The Musical Box

A tribute band or an Immaterial Heritage Live Museum

I consider myself a real fan of Genesis’ music and I have been ever since I was 15 years old. In fact, it was the album Selling England By the Pound that actually made me a fan of music in general. After I had heard it for the first time, I could not stop myself buying records; always with the hope, I then became to realize, to somehow recapture such an aesthetic, intellectual and emotional pleasures their music had given me for such a long time.

It goes without saying that I am particularly a fan of the Peter Gabriel’s era: I believe it is Genesis’ former years that every true fan loves the most, although several records from the early Collins-Banks-Hackett-Rutherford era are also highly appreciated too. Unfortunately, I was only 9 years old when Genesis came to Portugal to play The Lamb Lies Down on Broadway in Cascais, soon before the band was split in 1975. And, believe it or not, there were no other venues.

This made me go to Aula Magna in Lisbon the other day just to see The Musical Box, a Genesis tribute band formed in Canada in 1993 that plays the earlier Genesis’ albums, more specifically that created before the left of Peter Gabriel.

The Musical Box has not only Genesis’ agreement to play their music, but inclusively the band’s help to accurately re-create it. In addition, The Musical Box band was granted full access to the original album master tapes so they could correctly reproduce the sound live on stage. Since then, the band have been touring the world to perform setlists including themes from the albums Trespass, Nursery Cryme, Foxtrot, Selling England by the Pound, The Lamb lies Down on Broadway and A Trick of the Tail. I have heard that they are strikingly similar to my much-loved Genesis. They are known to be remarkable on stage, not only from the musical point of view, but also by all the scenery and performances, which are ‘obsessively’ studied to be as close as possible to the original.
Nevertheless, I have to emphasise that I never expected the concert to be as exceptional as it was. What is more, from how the audience behaved, I can assure the reader that almost all the audience felt the same.

Cartaz
Cartaz

Moving further, despite the fact that I am a fan of Genesis music, what made me write this note is my belief that ultimately The Musical Box are a case of a live museum of immaterial heritage. In deed, I particularly draw on Barbara Kirshenblatt-Gimblett holistic understanding that immaterial heritage must be performed to be transmitted to highlight the singularity and the relevance of The Musical Box work.

One then might ask: but who decides about the value of Genesis popular music’s as ‘heritage’? I believe the number of fans clearly advocate to their music as heritage.
Furthermore, several authors coming from the fields of Ethnomusicology, Popular Music Studies, and Museum Studies – to mention only a few – have been insightfully advocating to this. To sum up, they have been reflecting on several initiatives taken by a range of public and private national actors: classic albums live, websites and blogs, national biographical dictionaries, museums and exhibitions, memorial plaques, statues celebrating idols, houses, key national texts and legislative documents, numerous DYI (do it yourself) personal and institutional actions engaged in the preservation and uses of popular music, musical and live events. I certainly subscribe to all of these interesting discussions.
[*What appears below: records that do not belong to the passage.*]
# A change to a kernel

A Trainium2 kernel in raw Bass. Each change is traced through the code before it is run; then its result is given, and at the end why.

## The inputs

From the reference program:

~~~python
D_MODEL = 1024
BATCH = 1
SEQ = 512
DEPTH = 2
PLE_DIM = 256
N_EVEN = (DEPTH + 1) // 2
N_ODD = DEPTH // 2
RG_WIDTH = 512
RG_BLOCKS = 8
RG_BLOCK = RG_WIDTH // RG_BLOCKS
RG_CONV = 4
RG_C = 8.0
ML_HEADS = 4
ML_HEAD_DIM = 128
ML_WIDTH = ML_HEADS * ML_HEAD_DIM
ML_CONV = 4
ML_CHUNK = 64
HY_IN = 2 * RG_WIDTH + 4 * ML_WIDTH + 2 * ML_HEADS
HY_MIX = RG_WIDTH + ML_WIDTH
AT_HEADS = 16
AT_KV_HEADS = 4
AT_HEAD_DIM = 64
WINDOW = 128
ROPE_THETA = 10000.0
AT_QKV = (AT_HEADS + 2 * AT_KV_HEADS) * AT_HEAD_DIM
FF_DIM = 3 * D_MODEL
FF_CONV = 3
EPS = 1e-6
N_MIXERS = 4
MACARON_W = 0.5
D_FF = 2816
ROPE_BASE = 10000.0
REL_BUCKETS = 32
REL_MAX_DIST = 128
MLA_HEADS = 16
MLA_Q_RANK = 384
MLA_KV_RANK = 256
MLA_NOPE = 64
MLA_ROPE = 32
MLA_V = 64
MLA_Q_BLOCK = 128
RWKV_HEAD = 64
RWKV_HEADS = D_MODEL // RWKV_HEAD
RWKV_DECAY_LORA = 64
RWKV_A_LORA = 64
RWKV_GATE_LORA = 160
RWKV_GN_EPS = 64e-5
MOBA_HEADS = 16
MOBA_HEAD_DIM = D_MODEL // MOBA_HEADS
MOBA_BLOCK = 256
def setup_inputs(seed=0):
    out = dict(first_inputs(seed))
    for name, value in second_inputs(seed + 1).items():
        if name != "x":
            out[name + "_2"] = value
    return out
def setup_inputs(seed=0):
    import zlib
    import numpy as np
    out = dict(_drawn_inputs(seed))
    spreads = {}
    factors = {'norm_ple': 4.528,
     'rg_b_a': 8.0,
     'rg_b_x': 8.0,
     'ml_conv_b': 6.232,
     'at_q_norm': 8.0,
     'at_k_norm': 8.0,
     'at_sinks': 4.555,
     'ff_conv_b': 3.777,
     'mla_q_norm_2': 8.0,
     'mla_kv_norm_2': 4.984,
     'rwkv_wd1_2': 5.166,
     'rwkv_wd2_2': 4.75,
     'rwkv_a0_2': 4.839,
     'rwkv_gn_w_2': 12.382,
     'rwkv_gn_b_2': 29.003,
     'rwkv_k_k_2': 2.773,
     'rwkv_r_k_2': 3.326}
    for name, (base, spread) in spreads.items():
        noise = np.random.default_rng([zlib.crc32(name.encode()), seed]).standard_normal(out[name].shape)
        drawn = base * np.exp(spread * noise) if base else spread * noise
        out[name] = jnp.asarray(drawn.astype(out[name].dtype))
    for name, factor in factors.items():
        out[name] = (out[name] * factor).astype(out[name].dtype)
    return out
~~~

Nevertheless, I also have to mention that I have never seen, so far, a more suitable approach to celebrating immaterial culture as heritage as this practice of a tribute band playing what cannot be played live anymore by an original band. It is the live performance which matches the fostering of heritage the best. Ultimately, a tribute band ends up being a live museum for immaterial heritage to be exhibited. This does not mean excluding popular music from the more conventional form of museums, which I also find insightful and engaging, but rather it broadens the approaches to this emergent form of heritage of popular music.

A final remark, why has UNESCO never acknowledged, drawn our attention to or even mentioned such initiatives, so far?